Start of Entries supplied
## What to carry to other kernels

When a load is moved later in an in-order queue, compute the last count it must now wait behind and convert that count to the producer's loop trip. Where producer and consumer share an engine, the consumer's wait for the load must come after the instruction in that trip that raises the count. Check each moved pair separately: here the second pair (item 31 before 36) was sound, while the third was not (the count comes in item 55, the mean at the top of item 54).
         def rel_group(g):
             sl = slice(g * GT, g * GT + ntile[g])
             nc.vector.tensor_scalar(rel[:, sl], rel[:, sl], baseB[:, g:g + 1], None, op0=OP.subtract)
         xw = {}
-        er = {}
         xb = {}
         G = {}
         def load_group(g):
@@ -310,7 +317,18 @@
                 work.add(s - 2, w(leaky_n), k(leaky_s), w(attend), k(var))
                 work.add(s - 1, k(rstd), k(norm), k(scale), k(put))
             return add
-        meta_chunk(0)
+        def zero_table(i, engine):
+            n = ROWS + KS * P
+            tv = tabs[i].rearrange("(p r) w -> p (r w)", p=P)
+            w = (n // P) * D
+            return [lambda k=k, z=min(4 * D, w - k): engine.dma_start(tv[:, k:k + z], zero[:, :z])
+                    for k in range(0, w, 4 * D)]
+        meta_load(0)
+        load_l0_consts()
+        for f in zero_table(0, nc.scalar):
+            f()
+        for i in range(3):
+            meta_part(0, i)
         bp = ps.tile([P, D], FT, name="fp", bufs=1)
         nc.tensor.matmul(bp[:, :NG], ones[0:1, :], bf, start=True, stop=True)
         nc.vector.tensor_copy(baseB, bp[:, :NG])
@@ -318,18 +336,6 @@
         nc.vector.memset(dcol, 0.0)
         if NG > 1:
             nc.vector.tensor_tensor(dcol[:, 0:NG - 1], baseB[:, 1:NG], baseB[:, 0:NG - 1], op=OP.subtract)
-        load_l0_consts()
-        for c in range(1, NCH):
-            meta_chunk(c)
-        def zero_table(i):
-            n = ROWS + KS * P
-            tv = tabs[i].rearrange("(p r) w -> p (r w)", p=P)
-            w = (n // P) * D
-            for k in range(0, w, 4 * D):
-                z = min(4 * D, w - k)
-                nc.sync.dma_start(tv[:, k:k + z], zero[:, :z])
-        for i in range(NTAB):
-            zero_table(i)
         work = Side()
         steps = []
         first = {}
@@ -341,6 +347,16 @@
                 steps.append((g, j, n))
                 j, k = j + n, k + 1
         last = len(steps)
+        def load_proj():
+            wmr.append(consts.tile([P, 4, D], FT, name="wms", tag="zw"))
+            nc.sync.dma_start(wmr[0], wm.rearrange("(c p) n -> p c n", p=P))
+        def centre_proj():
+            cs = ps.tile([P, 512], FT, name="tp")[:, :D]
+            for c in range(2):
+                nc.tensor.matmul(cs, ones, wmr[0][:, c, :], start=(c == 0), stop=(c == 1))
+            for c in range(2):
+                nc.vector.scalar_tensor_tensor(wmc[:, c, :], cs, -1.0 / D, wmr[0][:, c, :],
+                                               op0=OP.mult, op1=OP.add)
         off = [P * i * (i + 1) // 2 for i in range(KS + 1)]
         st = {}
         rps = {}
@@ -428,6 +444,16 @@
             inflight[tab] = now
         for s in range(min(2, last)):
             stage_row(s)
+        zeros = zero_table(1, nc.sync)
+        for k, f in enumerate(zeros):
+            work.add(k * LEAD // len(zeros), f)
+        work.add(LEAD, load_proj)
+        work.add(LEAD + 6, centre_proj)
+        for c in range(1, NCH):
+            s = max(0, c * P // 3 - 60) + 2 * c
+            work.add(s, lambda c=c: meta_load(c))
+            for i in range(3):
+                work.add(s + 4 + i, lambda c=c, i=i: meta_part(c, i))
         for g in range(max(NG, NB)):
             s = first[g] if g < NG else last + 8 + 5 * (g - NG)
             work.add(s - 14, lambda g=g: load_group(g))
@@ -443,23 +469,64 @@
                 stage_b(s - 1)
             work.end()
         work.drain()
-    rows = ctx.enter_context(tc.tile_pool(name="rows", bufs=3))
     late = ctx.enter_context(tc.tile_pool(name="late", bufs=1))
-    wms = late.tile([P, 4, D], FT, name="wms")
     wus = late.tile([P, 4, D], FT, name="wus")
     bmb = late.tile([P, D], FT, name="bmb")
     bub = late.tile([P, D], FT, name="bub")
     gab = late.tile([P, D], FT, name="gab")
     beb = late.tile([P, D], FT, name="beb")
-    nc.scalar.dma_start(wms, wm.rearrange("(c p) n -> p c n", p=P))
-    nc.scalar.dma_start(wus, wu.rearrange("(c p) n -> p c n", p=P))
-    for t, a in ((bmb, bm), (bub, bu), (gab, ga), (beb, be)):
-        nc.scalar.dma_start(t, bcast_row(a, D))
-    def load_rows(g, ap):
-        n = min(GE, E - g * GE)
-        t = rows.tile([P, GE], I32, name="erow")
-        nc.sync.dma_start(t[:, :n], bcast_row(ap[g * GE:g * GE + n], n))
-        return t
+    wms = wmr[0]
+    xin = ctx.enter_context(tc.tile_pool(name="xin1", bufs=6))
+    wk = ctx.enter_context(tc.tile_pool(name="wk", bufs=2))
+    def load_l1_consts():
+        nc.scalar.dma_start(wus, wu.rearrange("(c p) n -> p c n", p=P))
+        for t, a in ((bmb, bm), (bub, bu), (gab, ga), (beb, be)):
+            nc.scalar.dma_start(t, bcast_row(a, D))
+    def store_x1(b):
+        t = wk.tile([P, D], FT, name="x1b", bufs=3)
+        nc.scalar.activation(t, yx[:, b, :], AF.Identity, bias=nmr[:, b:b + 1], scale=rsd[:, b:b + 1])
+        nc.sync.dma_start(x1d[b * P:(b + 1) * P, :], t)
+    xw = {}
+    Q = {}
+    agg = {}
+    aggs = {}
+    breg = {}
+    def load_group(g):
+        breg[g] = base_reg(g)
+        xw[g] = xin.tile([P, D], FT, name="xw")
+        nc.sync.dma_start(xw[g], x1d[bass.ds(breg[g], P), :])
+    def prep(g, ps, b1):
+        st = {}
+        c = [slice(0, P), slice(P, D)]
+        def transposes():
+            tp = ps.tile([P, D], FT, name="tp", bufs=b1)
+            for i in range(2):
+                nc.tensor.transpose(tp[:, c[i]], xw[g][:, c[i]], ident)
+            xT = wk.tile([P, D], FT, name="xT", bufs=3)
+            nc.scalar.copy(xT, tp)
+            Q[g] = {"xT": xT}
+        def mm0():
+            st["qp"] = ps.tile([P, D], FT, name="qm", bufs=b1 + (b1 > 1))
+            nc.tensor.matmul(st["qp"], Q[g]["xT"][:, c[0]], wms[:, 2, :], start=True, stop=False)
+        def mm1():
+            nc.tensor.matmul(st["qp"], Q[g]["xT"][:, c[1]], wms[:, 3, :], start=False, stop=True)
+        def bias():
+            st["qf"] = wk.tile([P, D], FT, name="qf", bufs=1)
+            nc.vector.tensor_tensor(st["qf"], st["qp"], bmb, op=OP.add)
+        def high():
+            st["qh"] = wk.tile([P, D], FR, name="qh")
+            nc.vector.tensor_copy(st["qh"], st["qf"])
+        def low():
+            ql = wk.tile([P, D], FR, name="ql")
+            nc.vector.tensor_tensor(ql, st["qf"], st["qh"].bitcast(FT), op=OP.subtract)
End of Entries supplied
**How to complete this task**. Repeat every line of the listing, word for word.

**Exercise result**.
## What to carry to other kernels

When a load is moved later in an in-order queue, compute the last count it must now wait behind and convert that count to the producer's loop trip. Where producer and consumer share an engine, the consumer's wait for the load must come after the instruction in that trip that raises the count. Check each moved pair separately: here the second pair (item 31 before 36) was sound, while the third was not (the count comes in item 55, the mean at the top of item 54).
         def rel_group(g):
             sl = slice(g * GT, g * GT + ntile[g])
             nc.vector.tensor_scalar(rel[:, sl], rel[:, sl], baseB[:, g:g + 1], None, op0=OP.subtract)
         xw = {}
-        er = {}
         xb = {}
         G = {}
         def load_group(g):
@@ -310,7 +317,18 @@
                 work.add(s - 2, w(leaky_n), k(leaky_s), w(attend), k(var))
                 work.add(s - 1, k(rstd), k(norm), k(scale), k(put))
             return add
-        meta_chunk(0)
+        def zero_table(i, engine):
+            n = ROWS + KS * P
+            tv = tabs[i].rearrange("(p r) w -> p (r w)", p=P)
+            w = (n // P) * D
+            return [lambda k=k, z=min(4 * D, w - k): engine.dma_start(tv[:, k:k + z], zero[:, :z])
+                    for k in range(0, w, 4 * D)]
+        meta_load(0)
+        load_l0_consts()
+        for f in zero_table(0, nc.scalar):
+            f()
+        for i in range(3):
+            meta_part(0, i)
         bp = ps.tile([P, D], FT, name="fp", bufs=1)
         nc.tensor.matmul(bp[:, :NG], ones[0:1, :], bf, start=True, stop=True)
         nc.vector.tensor_copy(baseB, bp[:, :NG])
@@ -318,18 +336,6 @@
         nc.vector.memset(dcol, 0.0)
         if NG > 1:
             nc.vector.tensor_tensor(dcol[:, 0:NG - 1], baseB[:, 1:NG], baseB[:, 0:NG - 1], op=OP.subtract)
-        load_l0_consts()
-        for c in range(1, NCH):
-            meta_chunk(c)
-        def zero_table(i):
-            n = ROWS + KS * P
-            tv = tabs[i].rearrange("(p r) w -> p (r w)", p=P)
-            w = (n // P) * D
-            for k in range(0, w, 4 * D):
-                z = min(4 * D, w - k)
-                nc.sync.dma_start(tv[:, k:k + z], zero[:, :z])
-        for i in range(NTAB):
-            zero_table(i)
         work = Side()
         steps = []
         first = {}
@@ -341,6 +347,16 @@
                 steps.append((g, j, n))
                 j, k = j + n, k + 1
         last = len(steps)
+        def load_proj():
+            wmr.append(consts.tile([P, 4, D], FT, name="wms", tag="zw"))
+            nc.sync.dma_start(wmr[0], wm.rearrange("(c p) n -> p c n", p=P))
+        def centre_proj():
+            cs = ps.tile([P, 512], FT, name="tp")[:, :D]
+            for c in range(2):
+                nc.tensor.matmul(cs, ones, wmr[0][:, c, :], start=(c == 0), stop=(c == 1))
+            for c in range(2):
+                nc.vector.scalar_tensor_tensor(wmc[:, c, :], cs, -1.0 / D, wmr[0][:, c, :],
+                                               op0=OP.mult, op1=OP.add)
         off = [P * i * (i + 1) // 2 for i in range(KS + 1)]
         st = {}
         rps = {}
@@ -428,6 +444,16 @@
             inflight[tab] = now
         for s in range(min(2, last)):
             stage_row(s)
+        zeros = zero_table(1, nc.sync)
+        for k, f in enumerate(zeros):
+            work.add(k * LEAD // len(zeros), f)
+        work.add(LEAD, load_proj)
+        work.add(LEAD + 6, centre_proj)
+        for c in range(1, NCH):
+            s = max(0, c * P // 3 - 60) + 2 * c
+            work.add(s, lambda c=c: meta_load(c))
+            for i in range(3):
+                work.add(s + 4 + i, lambda c=c, i=i: meta_part(c, i))
         for g in range(max(NG, NB)):
             s = first[g] if g < NG else last + 8 + 5 * (g - NG)
             work.add(s - 14, lambda g=g: load_group(g))
@@ -443,23 +469,64 @@
                 stage_b(s - 1)
             work.end()
         work.drain()
-    rows = ctx.enter_context(tc.tile_pool(name="rows", bufs=3))
     late = ctx.enter_context(tc.tile_pool(name="late", bufs=1))
-    wms = late.tile([P, 4, D], FT, name="wms")
     wus = late.tile([P, 4, D], FT, name="wus")
     bmb = late.tile([P, D], FT, name="bmb")
     bub = late.tile([P, D], FT, name="bub")
     gab = late.tile([P, D], FT, name="gab")
     beb = late.tile([P, D], FT, name="beb")
-    nc.scalar.dma_start(wms, wm.rearrange("(c p) n -> p c n", p=P))
-    nc.scalar.dma_start(wus, wu.rearrange("(c p) n -> p c n", p=P))
-    for t, a in ((bmb, bm), (bub, bu), (gab, ga), (beb, be)):
-        nc.scalar.dma_start(t, bcast_row(a, D))
-    def load_rows(g, ap):
-        n = min(GE, E - g * GE)
-        t = rows.tile([P, GE], I32, name="erow")
-        nc.sync.dma_start(t[:, :n], bcast_row(ap[g * GE:g * GE + n], n))
-        return t
+    wms = wmr[0]
+    xin = ctx.enter_context(tc.tile_pool(name="xin1", bufs=6))
+    wk = ctx.enter_context(tc.tile_pool(name="wk", bufs=2))
+    def load_l1_consts():
+        nc.scalar.dma_start(wus, wu.rearrange("(c p) n -> p c n", p=P))
+        for t, a in ((bmb, bm), (bub, bu), (gab, ga), (beb, be)):
+            nc.scalar.dma_start(t, bcast_row(a, D))
+    def store_x1(b):
+        t = wk.tile([P, D], FT, name="x1b", bufs=3)
+        nc.scalar.activation(t, yx[:, b, :], AF.Identity, bias=nmr[:, b:b + 1], scale=rsd[:, b:b + 1])
+        nc.sync.dma_start(x1d[b * P:(b + 1) * P, :], t)
+    xw = {}
+    Q = {}
+    agg = {}
+    aggs = {}
+    breg = {}
+    def load_group(g):
+        breg[g] = base_reg(g)
+        xw[g] = xin.tile([P, D], FT, name="xw")
+        nc.sync.dma_start(xw[g], x1d[bass.ds(breg[g], P), :])
+    def prep(g, ps, b1):
+        st = {}
+        c = [slice(0, P), slice(P, D)]
+        def transposes():
+            tp = ps.tile([P, D], FT, name="tp", bufs=b1)
+            for i in range(2):
+                nc.tensor.transpose(tp[:, c[i]], xw[g][:, c[i]], ident)
+            xT = wk.tile([P, D], FT, name="xT", bufs=3)
+            nc.scalar.copy(xT, tp)
+            Q[g] = {"xT": xT}
+        def mm0():
+            st["qp"] = ps.tile([P, D], FT, name="qm", bufs=b1 + (b1 > 1))
+            nc.tensor.matmul(st["qp"], Q[g]["xT"][:, c[0]], wms[:, 2, :], start=True, stop=False)
+        def mm1():
+            nc.tensor.matmul(st["qp"], Q[g]["xT"][:, c[1]], wms[:, 3, :], start=False, stop=True)
+        def bias():
+            st["qf"] = wk.tile([P, D], FT, name="qf", bufs=1)
+            nc.vector.tensor_tensor(st["qf"], st["qp"], bmb, op=OP.add)
+        def high():
+            st["qh"] = wk.tile([P, D], FR, name="qh")
+            nc.vector.tensor_copy(st["qh"], st["qf"])
+        def low():
+            ql = wk.tile([P, D], FR, name="ql")
+            nc.vector.tensor_tensor(ql, st["qf"], st["qh"].bitcast(FT), op=OP.subtract)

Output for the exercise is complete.